Your CEO asks for a status update, and so you present her with a dashboard containing fifteen charts, tables and graphs. If your CEO is polite (unlikely) she will take a look, pretend to understand, and quickly move on. What is more likely, is that she will become a little irritated, and simply ask whether there is anything worth noting. A sentence is worth a thousand charts!
Natural language conveys information much more efficiently than tables of numbers, charts and complex dashboards, and so it makes sense to use natural language for communication. This is not just the case for business reporting, but also for communicating with customers, regulators, suppliers – in fact anyone who needs information.
Over the last year natural language generation (NLG) has suddenly become flavor of the month – and quite rightly so. Advances in artificial intelligence (AI) are driving its adoption, making communication via natural language much more feasible. The simplest example of NLG is the mail merge – filling in the blanks for individual names and addresses. The next step up is to create templates where details can be filled in using various manual rules (if age > 50 offer extra 10% discount etc). This is clearly a useful form of automation, but there isn’t much intelligence added to the process. NLG in its current form can do much more than this, and specifically it can determine which facts are important and which convey almost no additional information – and in many cases this is exactly what we need.

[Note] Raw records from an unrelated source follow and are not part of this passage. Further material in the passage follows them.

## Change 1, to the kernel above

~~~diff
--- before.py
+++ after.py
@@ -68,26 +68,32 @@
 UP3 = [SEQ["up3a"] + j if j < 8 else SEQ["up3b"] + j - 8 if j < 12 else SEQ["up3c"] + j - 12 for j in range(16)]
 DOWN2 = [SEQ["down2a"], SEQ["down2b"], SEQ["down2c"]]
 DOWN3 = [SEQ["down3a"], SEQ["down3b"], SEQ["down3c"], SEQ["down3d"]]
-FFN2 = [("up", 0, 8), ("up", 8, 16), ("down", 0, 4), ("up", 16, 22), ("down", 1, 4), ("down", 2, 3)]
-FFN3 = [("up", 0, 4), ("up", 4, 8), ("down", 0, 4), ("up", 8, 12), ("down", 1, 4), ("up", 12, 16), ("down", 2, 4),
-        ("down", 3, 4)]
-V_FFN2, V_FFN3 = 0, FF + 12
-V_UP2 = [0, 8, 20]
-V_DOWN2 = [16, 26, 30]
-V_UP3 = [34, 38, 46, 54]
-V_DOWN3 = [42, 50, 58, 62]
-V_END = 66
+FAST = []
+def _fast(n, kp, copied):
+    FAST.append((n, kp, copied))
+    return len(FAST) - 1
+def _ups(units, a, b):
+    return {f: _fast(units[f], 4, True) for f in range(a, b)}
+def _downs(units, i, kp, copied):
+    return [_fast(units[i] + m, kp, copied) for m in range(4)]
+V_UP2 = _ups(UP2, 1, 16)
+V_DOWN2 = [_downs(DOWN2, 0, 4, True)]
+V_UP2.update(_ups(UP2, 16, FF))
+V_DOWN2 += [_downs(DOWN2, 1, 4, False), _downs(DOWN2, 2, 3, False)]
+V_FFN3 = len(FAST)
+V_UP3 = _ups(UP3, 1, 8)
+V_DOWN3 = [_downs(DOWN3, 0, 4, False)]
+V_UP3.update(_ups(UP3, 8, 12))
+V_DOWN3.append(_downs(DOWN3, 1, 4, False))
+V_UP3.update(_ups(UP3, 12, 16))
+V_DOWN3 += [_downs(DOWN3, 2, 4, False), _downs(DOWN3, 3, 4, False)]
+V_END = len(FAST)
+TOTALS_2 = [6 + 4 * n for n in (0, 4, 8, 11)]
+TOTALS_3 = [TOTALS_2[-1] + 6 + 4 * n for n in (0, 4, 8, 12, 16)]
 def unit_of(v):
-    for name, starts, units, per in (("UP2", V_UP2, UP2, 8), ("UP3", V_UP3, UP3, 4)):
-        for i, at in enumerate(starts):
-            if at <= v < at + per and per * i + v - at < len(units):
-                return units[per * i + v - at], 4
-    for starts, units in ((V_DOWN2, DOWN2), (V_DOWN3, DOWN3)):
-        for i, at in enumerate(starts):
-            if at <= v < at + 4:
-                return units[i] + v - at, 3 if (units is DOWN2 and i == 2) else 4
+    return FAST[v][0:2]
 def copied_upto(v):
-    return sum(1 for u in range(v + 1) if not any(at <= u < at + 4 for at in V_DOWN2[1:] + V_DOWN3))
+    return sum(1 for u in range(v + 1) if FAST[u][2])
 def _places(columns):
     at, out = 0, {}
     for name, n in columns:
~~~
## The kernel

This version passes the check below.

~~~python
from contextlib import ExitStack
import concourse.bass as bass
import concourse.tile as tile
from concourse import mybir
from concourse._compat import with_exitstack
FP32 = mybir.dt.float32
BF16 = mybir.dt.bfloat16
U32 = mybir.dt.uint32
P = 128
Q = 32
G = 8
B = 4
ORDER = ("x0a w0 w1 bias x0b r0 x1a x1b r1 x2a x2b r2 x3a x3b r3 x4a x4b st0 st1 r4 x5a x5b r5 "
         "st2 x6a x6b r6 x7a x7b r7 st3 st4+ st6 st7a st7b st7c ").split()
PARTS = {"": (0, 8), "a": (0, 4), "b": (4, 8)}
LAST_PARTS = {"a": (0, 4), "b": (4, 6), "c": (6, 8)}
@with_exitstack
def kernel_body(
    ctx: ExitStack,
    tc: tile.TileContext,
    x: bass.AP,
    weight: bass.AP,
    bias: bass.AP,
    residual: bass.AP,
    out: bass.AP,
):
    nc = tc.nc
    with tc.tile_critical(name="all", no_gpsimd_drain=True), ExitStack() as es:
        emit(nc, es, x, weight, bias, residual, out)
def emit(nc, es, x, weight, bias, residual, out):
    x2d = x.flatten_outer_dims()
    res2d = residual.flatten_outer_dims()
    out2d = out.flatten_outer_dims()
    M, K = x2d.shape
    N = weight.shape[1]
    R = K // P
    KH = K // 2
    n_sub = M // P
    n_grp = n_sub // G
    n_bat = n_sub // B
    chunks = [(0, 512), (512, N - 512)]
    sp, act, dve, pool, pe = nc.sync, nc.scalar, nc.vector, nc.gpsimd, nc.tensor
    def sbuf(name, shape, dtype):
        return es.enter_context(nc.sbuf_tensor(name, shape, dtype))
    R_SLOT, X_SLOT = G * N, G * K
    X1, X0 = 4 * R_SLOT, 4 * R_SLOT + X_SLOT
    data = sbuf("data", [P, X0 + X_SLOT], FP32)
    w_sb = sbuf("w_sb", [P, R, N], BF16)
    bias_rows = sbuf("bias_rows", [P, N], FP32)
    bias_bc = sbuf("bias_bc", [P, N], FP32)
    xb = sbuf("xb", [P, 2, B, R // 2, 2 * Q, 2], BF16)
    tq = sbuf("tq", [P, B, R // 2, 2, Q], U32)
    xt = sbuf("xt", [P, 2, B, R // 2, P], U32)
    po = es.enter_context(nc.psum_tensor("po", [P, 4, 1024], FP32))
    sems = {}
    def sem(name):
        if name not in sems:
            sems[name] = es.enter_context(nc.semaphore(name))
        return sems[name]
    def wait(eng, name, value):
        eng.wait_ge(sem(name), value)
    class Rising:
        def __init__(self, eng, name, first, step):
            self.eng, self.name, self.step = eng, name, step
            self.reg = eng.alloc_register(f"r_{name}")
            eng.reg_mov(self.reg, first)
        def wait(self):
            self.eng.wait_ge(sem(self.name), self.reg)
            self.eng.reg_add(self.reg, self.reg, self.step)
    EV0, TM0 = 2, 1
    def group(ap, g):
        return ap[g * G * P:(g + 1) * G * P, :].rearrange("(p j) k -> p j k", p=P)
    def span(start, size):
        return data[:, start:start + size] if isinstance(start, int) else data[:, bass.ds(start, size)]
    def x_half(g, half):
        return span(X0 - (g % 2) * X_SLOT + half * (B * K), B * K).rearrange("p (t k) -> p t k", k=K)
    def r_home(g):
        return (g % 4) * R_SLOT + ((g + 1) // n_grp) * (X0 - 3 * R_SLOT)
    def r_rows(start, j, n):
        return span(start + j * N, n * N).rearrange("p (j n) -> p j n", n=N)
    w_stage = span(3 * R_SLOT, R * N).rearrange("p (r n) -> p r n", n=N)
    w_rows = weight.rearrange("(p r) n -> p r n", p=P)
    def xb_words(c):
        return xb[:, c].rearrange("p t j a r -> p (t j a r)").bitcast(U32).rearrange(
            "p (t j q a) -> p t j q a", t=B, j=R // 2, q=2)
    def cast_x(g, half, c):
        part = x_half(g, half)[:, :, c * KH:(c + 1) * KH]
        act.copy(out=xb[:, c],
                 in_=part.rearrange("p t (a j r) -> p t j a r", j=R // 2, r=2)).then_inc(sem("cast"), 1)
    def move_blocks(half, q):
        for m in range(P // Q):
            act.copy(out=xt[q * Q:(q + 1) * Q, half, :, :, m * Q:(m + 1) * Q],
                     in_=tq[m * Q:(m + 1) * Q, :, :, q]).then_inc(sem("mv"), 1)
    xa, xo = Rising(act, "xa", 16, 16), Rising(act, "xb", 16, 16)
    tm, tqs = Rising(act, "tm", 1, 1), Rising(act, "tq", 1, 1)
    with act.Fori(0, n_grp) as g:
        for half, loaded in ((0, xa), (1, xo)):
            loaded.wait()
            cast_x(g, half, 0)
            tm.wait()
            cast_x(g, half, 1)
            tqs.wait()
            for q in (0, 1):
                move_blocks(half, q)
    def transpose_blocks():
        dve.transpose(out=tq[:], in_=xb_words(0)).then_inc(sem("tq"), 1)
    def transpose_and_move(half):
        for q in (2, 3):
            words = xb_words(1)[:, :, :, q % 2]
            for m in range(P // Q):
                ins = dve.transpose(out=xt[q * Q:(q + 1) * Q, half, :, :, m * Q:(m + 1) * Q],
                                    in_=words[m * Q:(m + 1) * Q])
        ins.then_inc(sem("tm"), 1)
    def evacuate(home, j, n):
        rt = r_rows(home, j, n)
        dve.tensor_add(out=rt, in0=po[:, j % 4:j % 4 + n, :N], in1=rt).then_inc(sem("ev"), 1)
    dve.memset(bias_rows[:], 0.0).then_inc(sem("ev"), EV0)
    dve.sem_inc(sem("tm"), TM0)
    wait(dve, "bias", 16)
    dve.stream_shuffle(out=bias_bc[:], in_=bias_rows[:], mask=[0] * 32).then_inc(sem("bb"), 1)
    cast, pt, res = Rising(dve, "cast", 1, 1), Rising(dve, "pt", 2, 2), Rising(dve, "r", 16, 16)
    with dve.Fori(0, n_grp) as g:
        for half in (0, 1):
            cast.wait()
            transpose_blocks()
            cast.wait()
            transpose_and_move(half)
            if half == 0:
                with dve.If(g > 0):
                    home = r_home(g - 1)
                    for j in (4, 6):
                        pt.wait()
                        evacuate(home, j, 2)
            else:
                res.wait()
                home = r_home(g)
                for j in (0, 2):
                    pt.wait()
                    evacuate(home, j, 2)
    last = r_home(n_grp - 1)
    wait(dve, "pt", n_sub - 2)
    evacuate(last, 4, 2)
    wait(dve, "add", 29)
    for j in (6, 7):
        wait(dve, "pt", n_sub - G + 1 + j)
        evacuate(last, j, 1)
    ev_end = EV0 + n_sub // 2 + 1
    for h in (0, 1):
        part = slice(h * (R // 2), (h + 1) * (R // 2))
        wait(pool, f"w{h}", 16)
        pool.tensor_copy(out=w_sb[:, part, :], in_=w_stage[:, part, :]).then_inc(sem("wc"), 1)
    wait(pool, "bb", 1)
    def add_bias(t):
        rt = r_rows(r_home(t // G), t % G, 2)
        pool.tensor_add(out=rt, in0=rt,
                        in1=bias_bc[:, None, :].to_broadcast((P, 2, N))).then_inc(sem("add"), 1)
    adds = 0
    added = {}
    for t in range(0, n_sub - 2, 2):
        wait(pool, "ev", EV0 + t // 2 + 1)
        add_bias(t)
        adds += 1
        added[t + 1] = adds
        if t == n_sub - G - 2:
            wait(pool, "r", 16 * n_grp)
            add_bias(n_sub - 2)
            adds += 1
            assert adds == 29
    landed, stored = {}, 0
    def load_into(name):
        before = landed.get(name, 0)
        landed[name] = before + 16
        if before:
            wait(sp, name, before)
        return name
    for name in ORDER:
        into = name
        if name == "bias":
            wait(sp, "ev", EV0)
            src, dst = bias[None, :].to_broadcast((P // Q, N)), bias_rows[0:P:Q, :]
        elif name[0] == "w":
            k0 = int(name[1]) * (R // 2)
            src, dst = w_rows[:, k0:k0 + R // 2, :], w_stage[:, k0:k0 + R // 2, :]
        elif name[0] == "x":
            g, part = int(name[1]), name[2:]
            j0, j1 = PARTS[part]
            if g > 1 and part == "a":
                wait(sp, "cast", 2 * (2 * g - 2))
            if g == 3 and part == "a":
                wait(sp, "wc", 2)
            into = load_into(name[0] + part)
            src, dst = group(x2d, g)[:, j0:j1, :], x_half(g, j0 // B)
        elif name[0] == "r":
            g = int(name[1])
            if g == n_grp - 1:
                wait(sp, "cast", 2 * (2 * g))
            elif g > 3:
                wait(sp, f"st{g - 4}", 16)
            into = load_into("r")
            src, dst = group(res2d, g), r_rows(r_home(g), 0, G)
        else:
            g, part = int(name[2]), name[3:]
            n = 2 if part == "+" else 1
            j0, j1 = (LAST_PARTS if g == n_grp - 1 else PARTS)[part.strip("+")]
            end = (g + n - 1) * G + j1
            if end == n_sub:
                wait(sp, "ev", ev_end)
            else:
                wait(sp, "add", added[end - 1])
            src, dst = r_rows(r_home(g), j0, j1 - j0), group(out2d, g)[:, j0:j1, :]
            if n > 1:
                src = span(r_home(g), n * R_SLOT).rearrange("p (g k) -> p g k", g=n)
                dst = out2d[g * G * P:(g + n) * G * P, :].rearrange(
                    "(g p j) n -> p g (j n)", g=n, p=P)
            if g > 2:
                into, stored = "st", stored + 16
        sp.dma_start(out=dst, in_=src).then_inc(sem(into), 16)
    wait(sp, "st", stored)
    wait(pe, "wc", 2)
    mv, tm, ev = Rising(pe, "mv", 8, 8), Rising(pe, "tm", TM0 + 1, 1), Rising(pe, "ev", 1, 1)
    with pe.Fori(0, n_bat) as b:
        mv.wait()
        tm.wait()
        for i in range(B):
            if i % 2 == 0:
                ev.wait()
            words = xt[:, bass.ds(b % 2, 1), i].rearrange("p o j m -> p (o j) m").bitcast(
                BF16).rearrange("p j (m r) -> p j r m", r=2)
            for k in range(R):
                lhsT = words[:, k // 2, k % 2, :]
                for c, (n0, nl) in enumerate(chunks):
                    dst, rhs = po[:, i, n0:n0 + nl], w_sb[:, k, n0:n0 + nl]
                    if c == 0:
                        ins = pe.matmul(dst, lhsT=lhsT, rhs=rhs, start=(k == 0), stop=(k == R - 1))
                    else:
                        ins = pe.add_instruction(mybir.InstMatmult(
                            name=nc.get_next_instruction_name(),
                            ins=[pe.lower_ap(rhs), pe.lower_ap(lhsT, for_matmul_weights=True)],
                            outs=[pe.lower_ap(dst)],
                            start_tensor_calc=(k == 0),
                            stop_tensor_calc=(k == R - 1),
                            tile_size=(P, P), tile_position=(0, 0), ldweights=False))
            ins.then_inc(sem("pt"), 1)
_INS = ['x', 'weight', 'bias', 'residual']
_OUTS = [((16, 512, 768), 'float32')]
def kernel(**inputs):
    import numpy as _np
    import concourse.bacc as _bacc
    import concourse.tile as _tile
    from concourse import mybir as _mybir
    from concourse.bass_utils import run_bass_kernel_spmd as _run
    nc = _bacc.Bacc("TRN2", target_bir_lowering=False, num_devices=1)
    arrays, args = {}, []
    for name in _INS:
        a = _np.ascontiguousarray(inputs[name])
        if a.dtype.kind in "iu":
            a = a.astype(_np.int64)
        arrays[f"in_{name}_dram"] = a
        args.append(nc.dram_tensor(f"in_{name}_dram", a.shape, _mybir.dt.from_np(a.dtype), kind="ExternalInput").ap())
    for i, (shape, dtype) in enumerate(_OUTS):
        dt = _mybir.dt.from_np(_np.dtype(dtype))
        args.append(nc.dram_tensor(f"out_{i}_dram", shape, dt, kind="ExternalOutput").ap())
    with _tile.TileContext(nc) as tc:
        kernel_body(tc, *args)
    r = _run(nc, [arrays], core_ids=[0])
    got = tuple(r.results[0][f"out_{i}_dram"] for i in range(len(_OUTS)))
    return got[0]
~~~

NLG should not be confused with natural language processing (NLP). This is essentially concerned with extracting meaning from text – concepts, entities, sentiment etc. NLG creates text from data – and we have no shortage of data, but we do have a severe shortage of meaningful information. This is why NLG is becoming much more important than we could have imagined, even just a few years ago. To the credit of Gartner, they have been saying for several years that NLG will rapidly assume greater importance.
The applications of NLG are endless. It has seen rapid uptake in financial services, insurance and retail. NLG can help firms in financial services feed information to regulators, and it can also help them communicate more effectively with customers. Systems are also being created for medical professionals so that the most pressing patient data can be communicated in a speedy manner. However, one of the most significant developments is the uptake of NLG by business intelligence (BI) vendors, including Qlik, Sisense, Tableau, Spotfire and even Information Builders. While we have all been made to believe that staring at charts and graphs is a good way to extract information from data, the reality is often quite different. Advanced NLG takes the data used in various visual artifacts and creates a meaningful language based dialogue. It will identify significant trends, outliers, threshold breaches – and so on. And another very important idea that comes with NLG is that analysis should be top-down. We specify what it is we are interested in, rather than the bottom-up approach that has become dominant. In other words ’this is what I want to know’ rather than ‘tell me what you know’.
Of course we are just at the start of this journey. Adding AI (in the form of NLG) solves many issues that I outlined in ‘Why BI Needs AI’ – and not least the human biases that mean we see what we want to see, rather than what we need to see. We can expect that BI will become increasingly automated, and NLG will be a major component in this. In fact we could question which medium will become the primary output from data analysis – visuals or language. My money is on language, particularly when business people start to realize that a sentence really is worth a thousand charts. If you can pick up your phone and it says to you ‘Sales this month are 2% greater than same period last year, with x,y,z products doing particularly well and a, b, c products badly lagging’, then the case will be closed.
Vendors in the space include:
- Arria – cloud, hosted or embedded NLG
- Automated Insights – Wordsmith NLG used by several BI vendors and support for Excel data.
- LinguaStat – specifically targeted at automated landing pages for customers.
- OnlyBoth Benchmarking Engine – benchmarking customers, suppliers … and creation of tailored messaging.
- Narrative Science – sophisticated and used by many BI vendors.
- Yseop – two products – Savvy for use in BI and Compose for general purpose NLG.